Las conclusiones a las que se han llegado son las siguientes:

1.    El silicio se presenta en tasas relativamente elevadas en sitios de calcificación.

2.    Al inicio de la descalcificación el nivel de silicio en los tejidos disminuye drásticamente (hasta 50%) en contraste con minerales como el calcio o el azufre que sólo disminuyen de un 5 a un 8% por ciento.

3.    Estudios con electro miografía por rayos X y punciones sobre huesos de ratas muestran la ausencia casi completa de silicio en el hueso maduro y su presencia asociada, a bajas concentraciones de calcio en las zonas de osteogénesis (Desmonty).

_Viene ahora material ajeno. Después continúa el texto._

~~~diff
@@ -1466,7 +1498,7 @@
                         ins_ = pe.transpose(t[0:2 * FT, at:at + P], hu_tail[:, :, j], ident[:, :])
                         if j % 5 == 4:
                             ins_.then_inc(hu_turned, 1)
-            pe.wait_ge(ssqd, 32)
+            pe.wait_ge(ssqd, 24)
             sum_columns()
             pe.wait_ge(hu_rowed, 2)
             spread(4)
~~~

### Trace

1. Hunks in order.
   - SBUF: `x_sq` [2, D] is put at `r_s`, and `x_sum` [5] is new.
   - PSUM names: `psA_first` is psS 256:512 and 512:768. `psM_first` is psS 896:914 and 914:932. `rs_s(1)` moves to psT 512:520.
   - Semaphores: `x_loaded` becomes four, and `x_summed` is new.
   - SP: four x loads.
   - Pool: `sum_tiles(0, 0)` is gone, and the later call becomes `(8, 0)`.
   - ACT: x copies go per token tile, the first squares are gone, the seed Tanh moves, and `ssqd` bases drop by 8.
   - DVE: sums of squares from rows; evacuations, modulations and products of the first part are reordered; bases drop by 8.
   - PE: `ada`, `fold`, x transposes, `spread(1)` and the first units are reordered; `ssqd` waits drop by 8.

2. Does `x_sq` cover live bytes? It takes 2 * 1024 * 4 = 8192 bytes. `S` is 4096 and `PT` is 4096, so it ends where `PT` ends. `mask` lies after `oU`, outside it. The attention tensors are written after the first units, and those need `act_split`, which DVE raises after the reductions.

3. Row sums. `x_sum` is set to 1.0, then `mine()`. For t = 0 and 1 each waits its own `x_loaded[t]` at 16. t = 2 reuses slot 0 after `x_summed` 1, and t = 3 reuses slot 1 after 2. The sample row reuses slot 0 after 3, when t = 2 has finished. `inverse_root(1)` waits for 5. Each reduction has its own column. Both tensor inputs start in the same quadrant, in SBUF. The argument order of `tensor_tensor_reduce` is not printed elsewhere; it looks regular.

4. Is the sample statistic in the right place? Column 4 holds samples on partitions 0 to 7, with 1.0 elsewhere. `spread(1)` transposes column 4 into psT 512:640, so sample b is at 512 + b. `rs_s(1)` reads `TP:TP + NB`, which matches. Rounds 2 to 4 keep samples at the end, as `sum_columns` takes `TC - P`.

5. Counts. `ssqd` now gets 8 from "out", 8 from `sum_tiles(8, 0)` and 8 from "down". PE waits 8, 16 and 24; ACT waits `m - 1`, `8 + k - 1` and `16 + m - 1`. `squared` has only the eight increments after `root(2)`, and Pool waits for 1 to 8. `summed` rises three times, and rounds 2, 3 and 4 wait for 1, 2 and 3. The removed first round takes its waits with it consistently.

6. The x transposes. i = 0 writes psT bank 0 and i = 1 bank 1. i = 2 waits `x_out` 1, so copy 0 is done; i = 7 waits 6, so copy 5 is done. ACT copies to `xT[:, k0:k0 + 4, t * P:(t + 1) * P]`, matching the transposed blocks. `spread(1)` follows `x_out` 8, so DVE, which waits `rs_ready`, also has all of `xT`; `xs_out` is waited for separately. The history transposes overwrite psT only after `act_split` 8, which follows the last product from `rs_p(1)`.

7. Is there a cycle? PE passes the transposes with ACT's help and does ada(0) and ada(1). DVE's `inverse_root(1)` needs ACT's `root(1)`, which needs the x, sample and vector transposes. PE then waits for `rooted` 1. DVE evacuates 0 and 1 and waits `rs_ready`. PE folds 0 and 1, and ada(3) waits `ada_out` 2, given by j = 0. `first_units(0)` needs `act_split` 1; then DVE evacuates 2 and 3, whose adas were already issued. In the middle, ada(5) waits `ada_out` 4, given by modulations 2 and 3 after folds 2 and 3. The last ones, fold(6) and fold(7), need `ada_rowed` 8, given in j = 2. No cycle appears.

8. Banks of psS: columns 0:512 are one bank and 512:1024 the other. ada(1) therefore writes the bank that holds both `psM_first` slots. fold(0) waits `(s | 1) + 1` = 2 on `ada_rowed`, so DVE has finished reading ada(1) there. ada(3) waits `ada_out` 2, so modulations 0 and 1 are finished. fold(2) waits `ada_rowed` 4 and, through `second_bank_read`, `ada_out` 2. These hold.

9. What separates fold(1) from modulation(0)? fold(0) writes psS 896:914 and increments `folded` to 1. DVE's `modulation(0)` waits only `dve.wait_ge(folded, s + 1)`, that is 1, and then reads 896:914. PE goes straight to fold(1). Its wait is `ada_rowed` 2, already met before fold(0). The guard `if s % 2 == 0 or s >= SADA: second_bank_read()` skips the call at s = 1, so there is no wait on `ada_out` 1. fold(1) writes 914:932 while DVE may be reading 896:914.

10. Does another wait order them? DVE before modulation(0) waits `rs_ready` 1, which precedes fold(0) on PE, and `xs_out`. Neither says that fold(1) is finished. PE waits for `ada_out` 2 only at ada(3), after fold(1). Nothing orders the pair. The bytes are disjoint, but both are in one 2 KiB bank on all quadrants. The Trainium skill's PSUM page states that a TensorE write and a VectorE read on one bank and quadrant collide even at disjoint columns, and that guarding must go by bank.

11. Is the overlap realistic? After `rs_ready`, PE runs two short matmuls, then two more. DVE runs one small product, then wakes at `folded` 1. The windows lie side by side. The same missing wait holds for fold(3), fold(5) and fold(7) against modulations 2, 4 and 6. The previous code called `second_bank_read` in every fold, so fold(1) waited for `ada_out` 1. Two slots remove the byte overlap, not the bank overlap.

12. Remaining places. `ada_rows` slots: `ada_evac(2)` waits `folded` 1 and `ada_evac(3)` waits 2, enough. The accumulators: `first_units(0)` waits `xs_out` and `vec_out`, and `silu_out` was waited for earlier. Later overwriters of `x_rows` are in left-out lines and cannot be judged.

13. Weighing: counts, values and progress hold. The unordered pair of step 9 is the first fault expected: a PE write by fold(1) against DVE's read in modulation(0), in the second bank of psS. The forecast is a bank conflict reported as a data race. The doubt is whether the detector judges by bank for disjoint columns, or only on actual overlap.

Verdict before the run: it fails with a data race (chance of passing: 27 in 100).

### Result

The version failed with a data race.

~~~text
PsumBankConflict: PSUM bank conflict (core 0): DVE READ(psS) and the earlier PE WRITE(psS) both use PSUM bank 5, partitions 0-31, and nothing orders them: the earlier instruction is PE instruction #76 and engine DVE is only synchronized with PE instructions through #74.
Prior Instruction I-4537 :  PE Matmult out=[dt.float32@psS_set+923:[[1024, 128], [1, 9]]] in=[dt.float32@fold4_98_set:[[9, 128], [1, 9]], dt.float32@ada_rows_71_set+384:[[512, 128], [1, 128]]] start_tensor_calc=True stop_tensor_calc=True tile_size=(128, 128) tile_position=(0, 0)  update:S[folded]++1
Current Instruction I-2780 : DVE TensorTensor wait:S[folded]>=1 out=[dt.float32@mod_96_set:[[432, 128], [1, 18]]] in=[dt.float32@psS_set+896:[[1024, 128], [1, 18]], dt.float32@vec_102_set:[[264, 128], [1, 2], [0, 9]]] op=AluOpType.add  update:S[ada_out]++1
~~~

4.    Esta misma autora señala que experimentos con ratas sometidas desde su nacimiento a un régimen pobre en calcio demuestran la acción favorable del silicio sobre la mineralización del hueso y del cartílago: las ratas suplementadas con silicio mostraban un peso significativamente mayor que el de las ratas no suplementadas.

 

La tasa de silicio se muestra elevada al momento del proceso inicial de calcificación y después cae de manera marcada en el momento en que se incrementa la tasa de calcio y sufre su transformación en hidroxiapatita (un mineral parecido al mármol y sumamente resistente). La acción calcificadora y mineralizante del silicio ocurría en estos experimentos, durante las primeras dos semanas de vida, al cabo de 5 semanas ya no existía diferencias entre los dos grupos de ratas.

 

(Tolonen 1995) refiriéndose a la salud humana señala que cuanto más bajo es el aporte de calcio más importancia adquiere la ingestión del silicio. Algunas investigaciones han observado que las personas que no consumen suficiente silicio pueden ver disminuida su densidad ósea (Nielsen 1991). También se ha observado el efecto del silicio sobre los dientes:

 

Hay que recordar aquí que el hueso está básicamente conformado por una matriz proteica y por el depósito en ella de sales de calcio. La matriz fibrosa le permite al hueso ser flexible y tolerar la tensión, mientras que las sales de calcio depositadas (65% de su peso) le dan firmeza y lo capacitan para resistir la presión. En el proceso de formación del hueso se considera que se producen primero los componentes de la matriz (proteínas-polisacáridos y fibras de colágeno) que conforman, gracias a modificaciones químicas, una estructura ordenada en la cual se depositarán en segundo lugar las sales de calcio. (Jacob Francote Lossow 1982). De acuerdo con los datos ofrecidos hasta aquí podemos afirmar que la importancia del silicio para la osteogénesis deriva de que interviene tanto en el proceso de la producción de la sustancia matriz cuanto en depósito de sales en los huesos. Pero además existen datos que permiten señalar que la presencia del silicio también contribuye a dar forma al tejido de la matriz.

 

En efecto, el estudio de la composición de tejidos como los cartílagos, el cordón umbilical, etc., ha mostrado (Calcagni 1984) que el silicio se presenta ligado al interior de estructuras de biopolímeros polisacáridos (como el ácido hialurónico, la condroitina, etc.) a través de enlaces no reactivos sumamente estables. Estas observaciones, señala Calcagni, conducen a pensar que el silicio actúa como el elemento que permite los enlaces transversales entre proteínas y polisacáridos, o entre los de estos últimos, de lo cual deriva la importancia del mismo para conformar la estructuración ordenada de las proteínas que constituyen la matriz del hueso. Y lo mismo vale para la totalidad del tejido conjuntivo de nuestros cuerpos.

 

Después de ofrecer datos técnicos precisos sobre las concentraciones de silicio enlazado en diversas muestras de tejido conjuntivo animal (Calcagni 1988) concluye señalando lo siguiente:

 

Los conocimientos actuales permiten pensar que el silicio tiene un rol estructural en el tejido conjuntivo, que está implicado en la síntesis de los mucopolisacáridos y que interviene en la mineralización ósea.